Pidato yang disampaikan oleh Sekjen AMAN Rukka Sombolinggi dan Dirjen Kebudayaan RI Hilmar Farid, disusul dengan sarasehan yang menghadirkan Dolorosa Sinaga (pematung), Mardiana Derendana (perempuan adat dari Dayak Maanyan di Kalimantan Tengah), dan Torianus Kalami (pelestari budaya dari Moi Kelim di Papua Barat). Pada sarasehan yang dipandu oleh Abdon Nababan (Dewan AMAN Nasional), pesan perlawanan menjaga bumi diutarakan dengan menegaskan keterhubungan ritual, seni, dan berbagai unsur kebudayaan dalam menjaga harmoni dan keterhubungan dengan banyak hal.

“Ritual adat bukan berarti menyembah setan. Tapi kita (Masyarakat Adat) menyampaikan ucapan rasa syukur kepada penjaga bumi,” ungkap Mardiana. Perempuan adat paruh baya itu telah berjuang melawan perampasan tanah di wilayah adatnya. Ia pernah melawan perusahaan perkebunan dengan berbagai protes di Barito Timur. Kini, perjuangannya terus berlanjut, di mana ia lebih banyak melakukan perlawanan dengan cara-cara yang diturunkan leluhurnya, terutama seni dan budaya.

Sementara di Papua Barat, Torianus Kalami punya cara lain dengan menggerakkan para pemuda adat. Tepatnya di Malaumkarta, ia dan anak-anak muda aktif melakukan upaya revitalisasi budaya, pendidikan adat, dan pemetaan partisipatif.

“Kami mengorganisir anak-anak muda dan berproses membuat peta wilayah adat. Dan itu termasuk pemetaan budaya,” ucap pria yang pernah menjadi Anggota DPRD Kabupaten Sorong tersebut. Di kampung-kampung, kearifan sasi (larangan untuk mengambil sumber daya pada masa tertentu) sebagai bagian penting dalam tata kelola lingkungan, ia perkuat untuk melestarikan laut dan hutan. “Tanah ini bukan untuk orang tua lagi! Sehingga, suka tidak suka, harus melibatkan anak muda karena ini tanah untuk generasi ke depan.”
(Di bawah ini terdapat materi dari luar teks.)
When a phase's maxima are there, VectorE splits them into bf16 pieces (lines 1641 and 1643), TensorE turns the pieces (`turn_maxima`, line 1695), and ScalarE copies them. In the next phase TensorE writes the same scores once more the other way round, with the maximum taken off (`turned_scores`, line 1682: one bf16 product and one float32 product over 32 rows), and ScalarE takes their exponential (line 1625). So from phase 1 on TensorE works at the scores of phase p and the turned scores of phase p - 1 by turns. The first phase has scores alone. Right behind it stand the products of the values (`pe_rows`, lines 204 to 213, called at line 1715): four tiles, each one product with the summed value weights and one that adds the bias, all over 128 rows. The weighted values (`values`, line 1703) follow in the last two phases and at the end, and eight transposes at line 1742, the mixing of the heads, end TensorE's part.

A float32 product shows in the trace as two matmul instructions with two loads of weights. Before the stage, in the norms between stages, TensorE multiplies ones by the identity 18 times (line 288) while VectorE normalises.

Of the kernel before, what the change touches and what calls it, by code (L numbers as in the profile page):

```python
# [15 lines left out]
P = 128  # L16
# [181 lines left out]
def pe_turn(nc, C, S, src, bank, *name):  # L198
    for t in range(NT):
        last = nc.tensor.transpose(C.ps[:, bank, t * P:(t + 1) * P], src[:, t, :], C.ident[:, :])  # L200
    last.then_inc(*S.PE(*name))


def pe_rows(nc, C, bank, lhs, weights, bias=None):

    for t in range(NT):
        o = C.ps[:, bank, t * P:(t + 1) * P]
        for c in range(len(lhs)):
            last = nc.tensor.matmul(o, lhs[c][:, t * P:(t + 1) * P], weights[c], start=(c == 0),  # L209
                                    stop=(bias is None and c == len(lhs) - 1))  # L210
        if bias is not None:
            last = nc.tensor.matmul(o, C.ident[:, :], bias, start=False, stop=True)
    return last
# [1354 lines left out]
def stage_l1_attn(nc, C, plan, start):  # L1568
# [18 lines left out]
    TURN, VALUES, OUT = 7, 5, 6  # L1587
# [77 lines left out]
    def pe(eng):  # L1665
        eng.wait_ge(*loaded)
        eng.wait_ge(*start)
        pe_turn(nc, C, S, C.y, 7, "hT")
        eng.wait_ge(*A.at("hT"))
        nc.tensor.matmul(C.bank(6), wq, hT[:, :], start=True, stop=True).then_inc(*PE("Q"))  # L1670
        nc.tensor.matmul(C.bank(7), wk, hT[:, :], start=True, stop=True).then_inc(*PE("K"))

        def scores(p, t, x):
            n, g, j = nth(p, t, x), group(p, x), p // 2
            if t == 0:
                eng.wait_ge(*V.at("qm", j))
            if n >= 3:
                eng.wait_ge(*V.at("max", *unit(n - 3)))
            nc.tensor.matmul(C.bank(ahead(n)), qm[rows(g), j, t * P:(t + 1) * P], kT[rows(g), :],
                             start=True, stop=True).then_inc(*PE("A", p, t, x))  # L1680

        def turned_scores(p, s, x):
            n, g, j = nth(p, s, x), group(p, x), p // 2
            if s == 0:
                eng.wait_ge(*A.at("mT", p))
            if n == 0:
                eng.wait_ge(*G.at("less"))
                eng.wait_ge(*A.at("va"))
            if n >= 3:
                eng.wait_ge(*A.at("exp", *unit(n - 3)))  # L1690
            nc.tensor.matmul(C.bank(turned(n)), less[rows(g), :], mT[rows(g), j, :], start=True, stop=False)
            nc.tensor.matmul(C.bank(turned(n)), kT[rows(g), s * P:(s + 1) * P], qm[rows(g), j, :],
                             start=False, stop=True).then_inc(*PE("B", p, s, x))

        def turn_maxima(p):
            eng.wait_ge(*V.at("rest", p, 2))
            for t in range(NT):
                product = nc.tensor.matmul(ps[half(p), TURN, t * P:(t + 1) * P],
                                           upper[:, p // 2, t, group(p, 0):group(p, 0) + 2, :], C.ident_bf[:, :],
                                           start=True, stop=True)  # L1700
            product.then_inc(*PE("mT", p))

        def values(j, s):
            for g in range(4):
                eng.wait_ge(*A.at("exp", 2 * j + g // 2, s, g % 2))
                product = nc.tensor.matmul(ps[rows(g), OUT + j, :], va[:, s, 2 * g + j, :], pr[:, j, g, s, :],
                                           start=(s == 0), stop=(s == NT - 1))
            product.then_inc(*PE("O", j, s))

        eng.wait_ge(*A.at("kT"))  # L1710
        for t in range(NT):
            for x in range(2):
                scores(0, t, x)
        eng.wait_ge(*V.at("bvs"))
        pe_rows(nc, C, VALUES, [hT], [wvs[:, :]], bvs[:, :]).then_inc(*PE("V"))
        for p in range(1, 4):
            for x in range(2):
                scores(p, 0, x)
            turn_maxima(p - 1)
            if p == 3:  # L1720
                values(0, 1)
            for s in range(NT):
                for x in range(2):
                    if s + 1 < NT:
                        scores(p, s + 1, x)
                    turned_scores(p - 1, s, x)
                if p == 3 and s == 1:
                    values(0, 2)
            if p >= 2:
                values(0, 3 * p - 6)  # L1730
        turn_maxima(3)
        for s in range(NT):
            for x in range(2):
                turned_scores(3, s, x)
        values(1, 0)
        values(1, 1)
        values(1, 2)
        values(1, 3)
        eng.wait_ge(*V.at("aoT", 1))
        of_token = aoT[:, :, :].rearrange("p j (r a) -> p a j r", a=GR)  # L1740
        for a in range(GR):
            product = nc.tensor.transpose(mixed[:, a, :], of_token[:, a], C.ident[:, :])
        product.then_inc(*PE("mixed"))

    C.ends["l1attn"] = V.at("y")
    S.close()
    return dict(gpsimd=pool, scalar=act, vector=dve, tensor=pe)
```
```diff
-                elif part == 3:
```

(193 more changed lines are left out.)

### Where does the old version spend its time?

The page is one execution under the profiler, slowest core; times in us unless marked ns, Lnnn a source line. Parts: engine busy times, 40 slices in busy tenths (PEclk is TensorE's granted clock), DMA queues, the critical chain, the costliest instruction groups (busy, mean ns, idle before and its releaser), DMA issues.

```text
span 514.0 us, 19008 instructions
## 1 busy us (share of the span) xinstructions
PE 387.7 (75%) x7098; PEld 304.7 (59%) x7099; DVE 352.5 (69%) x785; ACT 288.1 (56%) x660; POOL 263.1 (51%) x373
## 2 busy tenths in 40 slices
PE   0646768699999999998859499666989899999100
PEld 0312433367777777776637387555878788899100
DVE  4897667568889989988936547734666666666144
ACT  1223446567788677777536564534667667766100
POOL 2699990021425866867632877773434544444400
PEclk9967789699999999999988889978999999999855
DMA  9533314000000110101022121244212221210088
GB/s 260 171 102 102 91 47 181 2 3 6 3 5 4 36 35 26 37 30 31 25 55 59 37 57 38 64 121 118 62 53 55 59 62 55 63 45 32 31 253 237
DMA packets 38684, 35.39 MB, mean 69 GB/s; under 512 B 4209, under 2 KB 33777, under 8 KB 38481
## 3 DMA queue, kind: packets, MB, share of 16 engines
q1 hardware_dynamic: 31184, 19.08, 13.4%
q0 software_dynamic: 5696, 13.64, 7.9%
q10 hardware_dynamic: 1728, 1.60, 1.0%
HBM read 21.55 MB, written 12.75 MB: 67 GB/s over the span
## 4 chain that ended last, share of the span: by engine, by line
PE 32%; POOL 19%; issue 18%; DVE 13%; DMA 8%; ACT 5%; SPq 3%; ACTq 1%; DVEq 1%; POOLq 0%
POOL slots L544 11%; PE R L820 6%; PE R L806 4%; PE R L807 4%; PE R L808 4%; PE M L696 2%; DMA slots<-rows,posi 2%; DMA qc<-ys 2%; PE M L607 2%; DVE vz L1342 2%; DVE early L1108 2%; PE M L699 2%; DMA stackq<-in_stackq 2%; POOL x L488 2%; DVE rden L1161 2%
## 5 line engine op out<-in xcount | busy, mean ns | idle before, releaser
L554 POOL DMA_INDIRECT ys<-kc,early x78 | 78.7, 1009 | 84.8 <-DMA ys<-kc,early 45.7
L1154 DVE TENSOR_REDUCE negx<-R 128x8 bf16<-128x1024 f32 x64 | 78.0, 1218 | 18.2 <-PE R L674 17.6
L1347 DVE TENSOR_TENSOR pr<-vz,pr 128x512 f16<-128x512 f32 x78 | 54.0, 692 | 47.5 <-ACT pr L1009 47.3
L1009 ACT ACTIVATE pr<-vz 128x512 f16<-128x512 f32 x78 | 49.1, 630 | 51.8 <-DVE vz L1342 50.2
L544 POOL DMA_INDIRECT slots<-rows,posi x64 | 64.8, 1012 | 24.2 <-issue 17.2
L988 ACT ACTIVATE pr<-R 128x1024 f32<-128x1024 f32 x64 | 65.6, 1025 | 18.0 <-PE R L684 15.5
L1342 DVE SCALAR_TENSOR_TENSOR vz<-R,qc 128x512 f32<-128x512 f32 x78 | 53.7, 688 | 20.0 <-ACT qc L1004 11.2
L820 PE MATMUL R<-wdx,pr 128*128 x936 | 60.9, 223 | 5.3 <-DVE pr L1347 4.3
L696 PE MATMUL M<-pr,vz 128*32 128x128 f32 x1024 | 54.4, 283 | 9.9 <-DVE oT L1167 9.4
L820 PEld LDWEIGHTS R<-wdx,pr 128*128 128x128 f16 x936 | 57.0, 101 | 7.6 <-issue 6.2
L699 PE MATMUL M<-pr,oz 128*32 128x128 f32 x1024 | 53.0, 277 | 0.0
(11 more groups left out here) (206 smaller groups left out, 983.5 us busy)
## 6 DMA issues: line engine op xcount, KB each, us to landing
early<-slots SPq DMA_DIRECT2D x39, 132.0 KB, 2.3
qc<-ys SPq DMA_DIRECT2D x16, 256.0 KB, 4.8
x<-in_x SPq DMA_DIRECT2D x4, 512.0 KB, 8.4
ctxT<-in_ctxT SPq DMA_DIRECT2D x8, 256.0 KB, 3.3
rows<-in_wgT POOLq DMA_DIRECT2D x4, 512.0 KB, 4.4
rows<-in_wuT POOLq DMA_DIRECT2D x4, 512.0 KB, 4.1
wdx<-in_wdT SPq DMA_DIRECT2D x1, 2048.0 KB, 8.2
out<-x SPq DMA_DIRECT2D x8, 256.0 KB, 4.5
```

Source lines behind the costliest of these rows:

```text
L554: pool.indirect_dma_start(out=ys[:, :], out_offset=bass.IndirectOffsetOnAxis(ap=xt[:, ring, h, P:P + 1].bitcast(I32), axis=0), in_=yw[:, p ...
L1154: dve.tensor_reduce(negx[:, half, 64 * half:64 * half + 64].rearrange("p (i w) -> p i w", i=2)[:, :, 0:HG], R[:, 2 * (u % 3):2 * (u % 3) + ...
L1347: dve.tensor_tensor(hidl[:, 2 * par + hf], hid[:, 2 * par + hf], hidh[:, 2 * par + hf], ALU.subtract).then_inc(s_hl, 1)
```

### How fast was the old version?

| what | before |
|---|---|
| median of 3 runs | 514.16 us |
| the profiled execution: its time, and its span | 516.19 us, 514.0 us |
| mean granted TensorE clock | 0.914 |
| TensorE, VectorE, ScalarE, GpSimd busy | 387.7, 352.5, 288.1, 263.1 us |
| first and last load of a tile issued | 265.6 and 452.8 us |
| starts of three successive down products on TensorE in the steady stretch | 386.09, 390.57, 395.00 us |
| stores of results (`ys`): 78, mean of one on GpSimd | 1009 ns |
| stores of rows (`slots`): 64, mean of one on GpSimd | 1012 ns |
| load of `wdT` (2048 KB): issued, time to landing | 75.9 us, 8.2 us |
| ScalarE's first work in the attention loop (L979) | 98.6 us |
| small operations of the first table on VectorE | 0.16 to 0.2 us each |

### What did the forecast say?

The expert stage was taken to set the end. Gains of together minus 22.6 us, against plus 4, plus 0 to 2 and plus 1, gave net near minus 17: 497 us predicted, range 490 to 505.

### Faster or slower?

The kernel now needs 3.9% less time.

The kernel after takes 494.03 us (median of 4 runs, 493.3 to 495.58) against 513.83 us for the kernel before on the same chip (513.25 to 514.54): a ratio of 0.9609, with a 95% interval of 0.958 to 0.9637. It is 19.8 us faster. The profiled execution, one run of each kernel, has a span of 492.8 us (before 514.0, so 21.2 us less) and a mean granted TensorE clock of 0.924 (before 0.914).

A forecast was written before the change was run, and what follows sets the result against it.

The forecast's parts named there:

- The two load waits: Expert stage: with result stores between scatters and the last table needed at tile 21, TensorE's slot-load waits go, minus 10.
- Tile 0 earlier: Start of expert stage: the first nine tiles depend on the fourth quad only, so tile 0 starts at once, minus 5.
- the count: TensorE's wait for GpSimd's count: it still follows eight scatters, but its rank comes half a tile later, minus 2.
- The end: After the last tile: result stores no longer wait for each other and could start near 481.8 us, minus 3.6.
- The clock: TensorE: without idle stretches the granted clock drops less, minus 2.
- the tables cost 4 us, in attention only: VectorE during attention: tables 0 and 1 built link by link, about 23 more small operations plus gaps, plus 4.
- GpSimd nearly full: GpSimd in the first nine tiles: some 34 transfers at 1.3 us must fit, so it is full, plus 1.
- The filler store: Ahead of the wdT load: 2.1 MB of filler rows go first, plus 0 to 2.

Pematung dan akademisi di bidang kebudayaan, Dolorosa Sinaga pun berbagi pandangannya dalam melihat dan mengembangkan kebudayaan untuk menjaga bumi. “Kita ini warisan Masyarakat Adat. Kita memiliki DNA-nya. Masyarakat Adat memiliki kekuatan untuk bertahan,” ucap perempuan kelahiran Sibolga, Sumatera Utara itu. Menurutnya, berangkat dari kenyataan tersebut, - dengan asal-usul dan keberadaan Masyarakat Adat - seharusnya negara ini punya daya tahan yang kuat, bukan malah menghisap.

Dolorosa Sinaga memang kerap menghadirkan perenungan dan refleksi atas perjuangan hak asasi manusia yang terjadi di Indonesia lewat karya-karyanya. Tak jarang, ia sendiri banyak terlibat dalam berbagai gerakan sosial.

“Perjuangan kita adalah perjuangan HAM, kredo utamanya adalah penghormatan atas kemanusiaan dan kehidupan,” katanya. Ia berkomentar kalau kita tak perlu mengajari Masyarakat Adat dalam memelihara dan merawat lingkungan. “Mereka sendiri melindungi hutan dan sungai sebab kehidupan mereka tergantung dengan alam dan lingkungannya. Tak mungkin mereka merusak tempat mereka menggantungkan hidupnya.”

Saat ini, AMAN mencatat terdapat sekitar 40 juta hektar hutan dengan kondisi terbaik yang masih dipertahankan oleh Masyarakat Adat. Di tengah berbagai tekanan atas perampasan wilayah adat melalui izin-izin pertambangan, perkebunan, dan berbagai proyek infrastruktur, Masyarakat Adat bertahan untuk terus menyelamatkan yang tersisa itu.

Di tengah-tengah paparannya, Dolorosa mengatakan potret ironis Indonesia, “Negara ini tak bisa kita katakan melindungi Masyarakat Adat. Apakah pernah terbukti mereka (negara) menjalankan kewajiban tugasnya melindungi Masyarakat Adat dalam perampasan tanah? Tak pernah terjadi karena yang merampas itu mereka.”

Menurutnya, tekanan-tekanan perlu terus dilakukan untuk mengubah pandangan negara terhadap Masyarakat adat.